Beginning with the line below that contains "1.2% less time." and ending with the line that contains "wrong in size.**", copy every line exactly. Copy nothing else.

Records drawn from a dataset
------------------------------
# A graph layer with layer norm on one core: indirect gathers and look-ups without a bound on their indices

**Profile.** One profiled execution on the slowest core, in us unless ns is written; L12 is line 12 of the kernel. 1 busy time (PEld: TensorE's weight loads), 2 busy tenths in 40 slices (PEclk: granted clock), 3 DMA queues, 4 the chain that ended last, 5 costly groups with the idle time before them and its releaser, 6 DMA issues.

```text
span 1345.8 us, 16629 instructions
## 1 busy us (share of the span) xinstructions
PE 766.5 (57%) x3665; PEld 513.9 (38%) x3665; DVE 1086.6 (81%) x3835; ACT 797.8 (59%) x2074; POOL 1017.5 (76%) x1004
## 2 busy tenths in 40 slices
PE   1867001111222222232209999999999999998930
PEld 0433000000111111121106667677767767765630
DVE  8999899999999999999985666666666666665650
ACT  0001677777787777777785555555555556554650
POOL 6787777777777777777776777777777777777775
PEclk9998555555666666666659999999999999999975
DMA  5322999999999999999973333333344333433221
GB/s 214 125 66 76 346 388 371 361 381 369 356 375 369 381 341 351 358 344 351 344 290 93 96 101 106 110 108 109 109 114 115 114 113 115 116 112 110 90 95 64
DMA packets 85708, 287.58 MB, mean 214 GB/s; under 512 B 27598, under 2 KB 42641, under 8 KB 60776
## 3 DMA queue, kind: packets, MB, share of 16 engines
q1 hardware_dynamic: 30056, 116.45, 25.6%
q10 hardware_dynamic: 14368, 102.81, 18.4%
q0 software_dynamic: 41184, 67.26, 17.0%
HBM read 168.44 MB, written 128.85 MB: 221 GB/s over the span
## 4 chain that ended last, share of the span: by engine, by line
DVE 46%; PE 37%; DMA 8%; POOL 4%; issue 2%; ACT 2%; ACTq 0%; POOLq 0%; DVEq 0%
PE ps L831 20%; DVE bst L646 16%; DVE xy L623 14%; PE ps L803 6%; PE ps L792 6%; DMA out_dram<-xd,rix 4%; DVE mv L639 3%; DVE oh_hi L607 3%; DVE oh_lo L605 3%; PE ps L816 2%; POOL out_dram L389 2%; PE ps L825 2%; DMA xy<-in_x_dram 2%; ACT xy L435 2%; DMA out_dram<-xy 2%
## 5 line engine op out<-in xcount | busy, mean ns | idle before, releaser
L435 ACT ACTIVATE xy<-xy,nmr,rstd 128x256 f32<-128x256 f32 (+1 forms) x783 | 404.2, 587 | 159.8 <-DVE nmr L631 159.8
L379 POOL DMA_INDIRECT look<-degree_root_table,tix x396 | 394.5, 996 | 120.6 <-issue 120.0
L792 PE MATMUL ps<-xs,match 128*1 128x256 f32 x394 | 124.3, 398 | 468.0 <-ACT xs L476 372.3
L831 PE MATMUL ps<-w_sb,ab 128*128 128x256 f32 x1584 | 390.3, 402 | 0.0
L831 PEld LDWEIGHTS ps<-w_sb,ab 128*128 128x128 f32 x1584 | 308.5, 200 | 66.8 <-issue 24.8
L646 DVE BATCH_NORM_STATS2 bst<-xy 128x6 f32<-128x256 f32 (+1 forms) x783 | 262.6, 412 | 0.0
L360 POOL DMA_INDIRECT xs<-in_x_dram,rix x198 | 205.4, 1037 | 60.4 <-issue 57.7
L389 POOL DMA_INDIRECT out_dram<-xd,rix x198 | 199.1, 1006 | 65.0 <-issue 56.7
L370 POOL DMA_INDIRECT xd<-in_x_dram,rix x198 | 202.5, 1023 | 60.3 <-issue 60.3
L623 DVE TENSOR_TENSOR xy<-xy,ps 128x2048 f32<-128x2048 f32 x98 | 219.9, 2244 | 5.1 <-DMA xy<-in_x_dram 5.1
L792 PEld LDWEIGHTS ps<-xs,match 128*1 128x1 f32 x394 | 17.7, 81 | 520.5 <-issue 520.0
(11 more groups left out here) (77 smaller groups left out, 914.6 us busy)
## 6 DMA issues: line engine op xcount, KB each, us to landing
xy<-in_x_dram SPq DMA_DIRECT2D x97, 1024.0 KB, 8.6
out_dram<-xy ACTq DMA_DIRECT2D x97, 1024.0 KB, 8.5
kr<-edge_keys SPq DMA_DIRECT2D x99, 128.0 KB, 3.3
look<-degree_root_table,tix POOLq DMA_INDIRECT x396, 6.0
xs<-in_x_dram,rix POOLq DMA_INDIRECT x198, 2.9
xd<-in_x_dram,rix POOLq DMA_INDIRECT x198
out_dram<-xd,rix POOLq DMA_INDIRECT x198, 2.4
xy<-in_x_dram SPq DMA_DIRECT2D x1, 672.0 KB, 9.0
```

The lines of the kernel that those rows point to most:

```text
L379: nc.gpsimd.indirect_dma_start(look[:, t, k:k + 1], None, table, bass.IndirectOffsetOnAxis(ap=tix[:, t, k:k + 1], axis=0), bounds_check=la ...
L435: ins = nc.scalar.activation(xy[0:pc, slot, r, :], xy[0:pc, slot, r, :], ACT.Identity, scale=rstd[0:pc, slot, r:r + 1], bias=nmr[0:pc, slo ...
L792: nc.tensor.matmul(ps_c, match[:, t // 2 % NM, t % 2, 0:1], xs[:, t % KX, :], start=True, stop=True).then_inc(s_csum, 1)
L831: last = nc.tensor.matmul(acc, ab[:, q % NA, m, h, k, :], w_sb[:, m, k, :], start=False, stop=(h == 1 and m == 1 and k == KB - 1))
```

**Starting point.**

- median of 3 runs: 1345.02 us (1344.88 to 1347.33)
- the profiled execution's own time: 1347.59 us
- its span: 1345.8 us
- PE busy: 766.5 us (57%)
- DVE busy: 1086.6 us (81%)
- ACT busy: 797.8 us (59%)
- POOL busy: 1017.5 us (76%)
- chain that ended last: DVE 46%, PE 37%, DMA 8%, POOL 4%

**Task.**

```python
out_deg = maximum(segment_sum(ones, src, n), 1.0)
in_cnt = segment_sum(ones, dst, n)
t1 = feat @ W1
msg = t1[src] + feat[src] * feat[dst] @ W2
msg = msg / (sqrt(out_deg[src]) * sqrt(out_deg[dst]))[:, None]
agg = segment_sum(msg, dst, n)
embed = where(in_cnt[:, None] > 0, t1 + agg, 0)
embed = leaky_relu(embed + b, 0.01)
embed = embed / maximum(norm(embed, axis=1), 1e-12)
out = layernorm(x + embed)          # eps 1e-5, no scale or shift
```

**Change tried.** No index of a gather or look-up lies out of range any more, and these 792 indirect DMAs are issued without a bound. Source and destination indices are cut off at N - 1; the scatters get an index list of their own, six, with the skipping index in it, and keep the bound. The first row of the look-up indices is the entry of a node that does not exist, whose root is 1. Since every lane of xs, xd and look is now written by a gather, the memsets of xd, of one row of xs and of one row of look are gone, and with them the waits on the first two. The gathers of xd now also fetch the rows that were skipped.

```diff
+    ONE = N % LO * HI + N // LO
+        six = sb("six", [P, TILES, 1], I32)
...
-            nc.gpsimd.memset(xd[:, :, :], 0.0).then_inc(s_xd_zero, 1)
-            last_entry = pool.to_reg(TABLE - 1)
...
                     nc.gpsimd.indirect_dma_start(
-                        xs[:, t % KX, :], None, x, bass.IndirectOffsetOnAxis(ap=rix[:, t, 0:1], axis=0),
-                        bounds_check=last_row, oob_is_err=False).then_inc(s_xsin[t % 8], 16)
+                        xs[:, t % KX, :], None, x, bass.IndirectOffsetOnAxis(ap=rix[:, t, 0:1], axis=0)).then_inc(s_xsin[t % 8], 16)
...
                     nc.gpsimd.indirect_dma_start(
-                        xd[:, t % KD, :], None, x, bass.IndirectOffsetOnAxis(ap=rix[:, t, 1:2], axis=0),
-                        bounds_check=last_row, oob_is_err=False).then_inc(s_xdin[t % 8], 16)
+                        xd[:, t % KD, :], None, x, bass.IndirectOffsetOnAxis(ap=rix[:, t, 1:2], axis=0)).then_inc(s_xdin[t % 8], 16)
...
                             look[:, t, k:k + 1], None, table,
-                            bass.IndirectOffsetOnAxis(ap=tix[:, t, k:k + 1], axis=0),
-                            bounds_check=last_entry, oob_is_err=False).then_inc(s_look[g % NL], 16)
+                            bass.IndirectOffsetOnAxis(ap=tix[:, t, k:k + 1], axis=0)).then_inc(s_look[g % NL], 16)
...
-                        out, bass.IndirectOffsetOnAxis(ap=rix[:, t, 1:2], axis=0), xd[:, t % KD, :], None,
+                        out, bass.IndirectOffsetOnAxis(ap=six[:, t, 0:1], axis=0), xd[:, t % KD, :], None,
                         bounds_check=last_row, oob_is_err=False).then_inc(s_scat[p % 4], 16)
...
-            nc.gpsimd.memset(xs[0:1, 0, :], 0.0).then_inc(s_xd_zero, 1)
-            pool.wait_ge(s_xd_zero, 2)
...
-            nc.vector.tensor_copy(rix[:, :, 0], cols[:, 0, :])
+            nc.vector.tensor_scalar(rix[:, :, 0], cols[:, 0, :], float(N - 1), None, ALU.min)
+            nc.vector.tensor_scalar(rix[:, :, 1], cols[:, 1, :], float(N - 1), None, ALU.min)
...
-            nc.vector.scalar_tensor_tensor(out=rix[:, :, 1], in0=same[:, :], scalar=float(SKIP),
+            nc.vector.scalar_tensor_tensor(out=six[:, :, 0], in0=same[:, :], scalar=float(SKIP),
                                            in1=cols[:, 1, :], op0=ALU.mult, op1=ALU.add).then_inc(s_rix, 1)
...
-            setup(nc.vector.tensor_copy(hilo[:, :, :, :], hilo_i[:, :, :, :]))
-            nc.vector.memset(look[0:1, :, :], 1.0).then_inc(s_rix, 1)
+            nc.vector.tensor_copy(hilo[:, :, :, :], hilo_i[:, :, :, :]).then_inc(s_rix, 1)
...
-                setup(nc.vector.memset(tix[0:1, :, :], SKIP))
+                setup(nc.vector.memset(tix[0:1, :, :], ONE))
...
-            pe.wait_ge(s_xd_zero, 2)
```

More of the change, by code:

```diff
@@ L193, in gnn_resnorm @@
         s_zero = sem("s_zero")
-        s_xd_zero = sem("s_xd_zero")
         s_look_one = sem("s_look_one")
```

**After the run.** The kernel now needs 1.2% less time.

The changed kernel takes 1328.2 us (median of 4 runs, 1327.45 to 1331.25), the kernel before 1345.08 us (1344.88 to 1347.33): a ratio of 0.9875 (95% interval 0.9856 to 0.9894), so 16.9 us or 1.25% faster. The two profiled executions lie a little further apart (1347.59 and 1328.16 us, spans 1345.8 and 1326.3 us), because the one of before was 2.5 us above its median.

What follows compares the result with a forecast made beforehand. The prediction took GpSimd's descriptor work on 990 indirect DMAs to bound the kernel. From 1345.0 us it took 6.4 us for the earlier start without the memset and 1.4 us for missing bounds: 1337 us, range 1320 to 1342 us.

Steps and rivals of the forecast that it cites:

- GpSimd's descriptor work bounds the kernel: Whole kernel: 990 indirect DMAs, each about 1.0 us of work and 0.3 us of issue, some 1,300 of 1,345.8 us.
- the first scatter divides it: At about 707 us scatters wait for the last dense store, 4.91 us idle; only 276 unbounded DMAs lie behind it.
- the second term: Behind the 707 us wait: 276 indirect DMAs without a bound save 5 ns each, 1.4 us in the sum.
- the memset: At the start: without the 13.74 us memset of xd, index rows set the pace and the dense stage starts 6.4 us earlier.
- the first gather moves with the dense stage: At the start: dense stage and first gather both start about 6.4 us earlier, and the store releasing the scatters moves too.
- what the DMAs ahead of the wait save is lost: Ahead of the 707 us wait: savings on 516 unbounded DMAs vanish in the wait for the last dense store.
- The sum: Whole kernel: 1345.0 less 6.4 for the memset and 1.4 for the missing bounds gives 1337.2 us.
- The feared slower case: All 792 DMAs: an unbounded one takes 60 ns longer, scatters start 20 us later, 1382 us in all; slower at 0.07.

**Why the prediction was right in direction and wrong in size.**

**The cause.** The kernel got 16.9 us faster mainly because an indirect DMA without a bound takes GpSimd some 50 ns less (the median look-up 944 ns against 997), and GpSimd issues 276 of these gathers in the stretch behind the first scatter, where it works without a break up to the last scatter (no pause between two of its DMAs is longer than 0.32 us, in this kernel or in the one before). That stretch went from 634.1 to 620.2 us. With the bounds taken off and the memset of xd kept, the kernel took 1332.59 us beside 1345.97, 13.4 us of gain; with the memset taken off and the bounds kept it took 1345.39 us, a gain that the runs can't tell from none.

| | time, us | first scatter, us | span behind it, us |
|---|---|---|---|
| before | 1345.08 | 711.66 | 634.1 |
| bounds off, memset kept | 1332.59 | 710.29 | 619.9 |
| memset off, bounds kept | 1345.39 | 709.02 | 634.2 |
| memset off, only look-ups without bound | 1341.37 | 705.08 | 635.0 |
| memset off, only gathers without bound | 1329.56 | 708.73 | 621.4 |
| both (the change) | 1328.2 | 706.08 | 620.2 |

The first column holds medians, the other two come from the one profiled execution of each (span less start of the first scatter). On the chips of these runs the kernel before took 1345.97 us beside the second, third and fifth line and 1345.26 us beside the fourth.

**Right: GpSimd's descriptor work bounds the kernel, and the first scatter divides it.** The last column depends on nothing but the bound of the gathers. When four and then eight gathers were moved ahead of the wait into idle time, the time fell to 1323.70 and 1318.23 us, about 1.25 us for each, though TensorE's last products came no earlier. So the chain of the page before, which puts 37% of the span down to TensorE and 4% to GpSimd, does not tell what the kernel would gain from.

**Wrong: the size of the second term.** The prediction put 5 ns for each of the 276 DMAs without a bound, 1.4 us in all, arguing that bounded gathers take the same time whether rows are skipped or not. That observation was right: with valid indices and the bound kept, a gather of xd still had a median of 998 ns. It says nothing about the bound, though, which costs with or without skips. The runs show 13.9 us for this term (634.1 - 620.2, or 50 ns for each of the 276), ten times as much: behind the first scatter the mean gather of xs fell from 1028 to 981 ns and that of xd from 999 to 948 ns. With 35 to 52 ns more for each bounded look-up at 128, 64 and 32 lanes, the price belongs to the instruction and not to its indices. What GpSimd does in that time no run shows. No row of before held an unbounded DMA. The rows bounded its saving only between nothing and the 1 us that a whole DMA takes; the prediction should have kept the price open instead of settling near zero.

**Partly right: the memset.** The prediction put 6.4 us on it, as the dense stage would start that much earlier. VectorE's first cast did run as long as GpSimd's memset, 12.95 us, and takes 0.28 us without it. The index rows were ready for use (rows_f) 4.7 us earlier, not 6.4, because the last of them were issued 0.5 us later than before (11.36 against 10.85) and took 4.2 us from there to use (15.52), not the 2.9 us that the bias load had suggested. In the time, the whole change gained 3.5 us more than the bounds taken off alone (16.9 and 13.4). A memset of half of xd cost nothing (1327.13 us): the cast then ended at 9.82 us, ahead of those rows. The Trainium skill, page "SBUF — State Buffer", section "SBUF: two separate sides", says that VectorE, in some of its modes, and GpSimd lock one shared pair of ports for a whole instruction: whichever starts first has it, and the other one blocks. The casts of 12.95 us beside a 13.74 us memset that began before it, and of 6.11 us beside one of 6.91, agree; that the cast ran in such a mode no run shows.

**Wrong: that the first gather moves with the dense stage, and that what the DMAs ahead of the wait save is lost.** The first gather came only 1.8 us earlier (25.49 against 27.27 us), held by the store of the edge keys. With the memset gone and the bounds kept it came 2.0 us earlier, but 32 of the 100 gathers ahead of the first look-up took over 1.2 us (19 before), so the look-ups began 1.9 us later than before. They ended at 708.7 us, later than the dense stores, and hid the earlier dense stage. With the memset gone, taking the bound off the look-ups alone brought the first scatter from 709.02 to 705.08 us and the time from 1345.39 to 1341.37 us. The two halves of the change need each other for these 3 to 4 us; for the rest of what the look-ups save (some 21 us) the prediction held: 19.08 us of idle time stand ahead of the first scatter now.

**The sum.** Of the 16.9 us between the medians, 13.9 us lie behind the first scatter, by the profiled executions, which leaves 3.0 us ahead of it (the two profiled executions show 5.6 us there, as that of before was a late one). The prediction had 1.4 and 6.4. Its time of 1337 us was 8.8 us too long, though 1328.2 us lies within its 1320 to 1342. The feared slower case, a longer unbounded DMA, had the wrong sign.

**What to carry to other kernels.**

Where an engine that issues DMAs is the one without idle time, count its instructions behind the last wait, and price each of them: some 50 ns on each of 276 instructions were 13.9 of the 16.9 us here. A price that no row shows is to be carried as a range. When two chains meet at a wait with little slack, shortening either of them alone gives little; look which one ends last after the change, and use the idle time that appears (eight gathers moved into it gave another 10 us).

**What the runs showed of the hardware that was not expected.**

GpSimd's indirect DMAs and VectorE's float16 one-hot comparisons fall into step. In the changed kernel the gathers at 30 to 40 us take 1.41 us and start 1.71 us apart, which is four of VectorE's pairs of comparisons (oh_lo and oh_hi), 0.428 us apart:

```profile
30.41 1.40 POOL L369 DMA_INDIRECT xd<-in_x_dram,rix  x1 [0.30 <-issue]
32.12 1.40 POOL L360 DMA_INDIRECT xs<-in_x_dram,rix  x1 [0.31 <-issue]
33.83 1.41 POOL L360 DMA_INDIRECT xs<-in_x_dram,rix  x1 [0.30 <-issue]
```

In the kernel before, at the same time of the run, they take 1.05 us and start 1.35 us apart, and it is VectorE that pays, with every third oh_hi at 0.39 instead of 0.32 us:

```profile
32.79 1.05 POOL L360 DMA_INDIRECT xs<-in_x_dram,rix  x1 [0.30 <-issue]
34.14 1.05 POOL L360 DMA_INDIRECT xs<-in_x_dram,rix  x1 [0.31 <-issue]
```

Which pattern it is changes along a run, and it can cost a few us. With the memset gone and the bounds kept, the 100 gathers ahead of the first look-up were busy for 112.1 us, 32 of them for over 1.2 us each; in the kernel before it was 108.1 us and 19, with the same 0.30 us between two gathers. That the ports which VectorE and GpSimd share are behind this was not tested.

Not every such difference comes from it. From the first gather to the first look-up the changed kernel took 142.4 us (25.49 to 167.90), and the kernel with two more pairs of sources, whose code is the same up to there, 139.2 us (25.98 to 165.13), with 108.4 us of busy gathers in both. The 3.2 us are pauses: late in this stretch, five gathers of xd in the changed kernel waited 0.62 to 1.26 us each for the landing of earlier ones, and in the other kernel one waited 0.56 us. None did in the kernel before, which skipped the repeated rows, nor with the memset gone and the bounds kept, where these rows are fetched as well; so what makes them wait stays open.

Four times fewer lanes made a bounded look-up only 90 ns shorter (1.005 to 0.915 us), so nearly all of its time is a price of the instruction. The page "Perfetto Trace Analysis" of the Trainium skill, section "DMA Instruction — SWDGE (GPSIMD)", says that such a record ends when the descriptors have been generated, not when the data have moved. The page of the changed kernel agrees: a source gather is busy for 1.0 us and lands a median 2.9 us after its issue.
------------------------------
■ **Finished exercise**:
**After the run.** The kernel now needs 1.2% less time.

The changed kernel takes 1328.2 us (median of 4 runs, 1327.45 to 1331.25), the kernel before 1345.08 us (1344.88 to 1347.33): a ratio of 0.9875 (95% interval 0.9856 to 0.9894), so 16.9 us or 1.25% faster. The two profiled executions lie a little further apart (1347.59 and 1328.16 us, spans 1345.8 and 1326.3 us), because the one of before was 2.5 us above its median.

What follows compares the result with a forecast made beforehand. The prediction took GpSimd's descriptor work on 990 indirect DMAs to bound the kernel. From 1345.0 us it took 6.4 us for the earlier start without the memset and 1.4 us for missing bounds: 1337 us, range 1320 to 1342 us.

Steps and rivals of the forecast that it cites:

- GpSimd's descriptor work bounds the kernel: Whole kernel: 990 indirect DMAs, each about 1.0 us of work and 0.3 us of issue, some 1,300 of 1,345.8 us.
- the first scatter divides it: At about 707 us scatters wait for the last dense store, 4.91 us idle; only 276 unbounded DMAs lie behind it.
- the second term: Behind the 707 us wait: 276 indirect DMAs without a bound save 5 ns each, 1.4 us in the sum.
- the memset: At the start: without the 13.74 us memset of xd, index rows set the pace and the dense stage starts 6.4 us earlier.
- the first gather moves with the dense stage: At the start: dense stage and first gather both start about 6.4 us earlier, and the store releasing the scatters moves too.
- what the DMAs ahead of the wait save is lost: Ahead of the 707 us wait: savings on 516 unbounded DMAs vanish in the wait for the last dense store.
- The sum: Whole kernel: 1345.0 less 6.4 for the memset and 1.4 for the missing bounds gives 1337.2 us.
- The feared slower case: All 792 DMAs: an unbounded one takes 60 ns longer, scatters start 20 us later, 1382 us in all; slower at 0.07.

**Why the prediction was right in direction and wrong in size.**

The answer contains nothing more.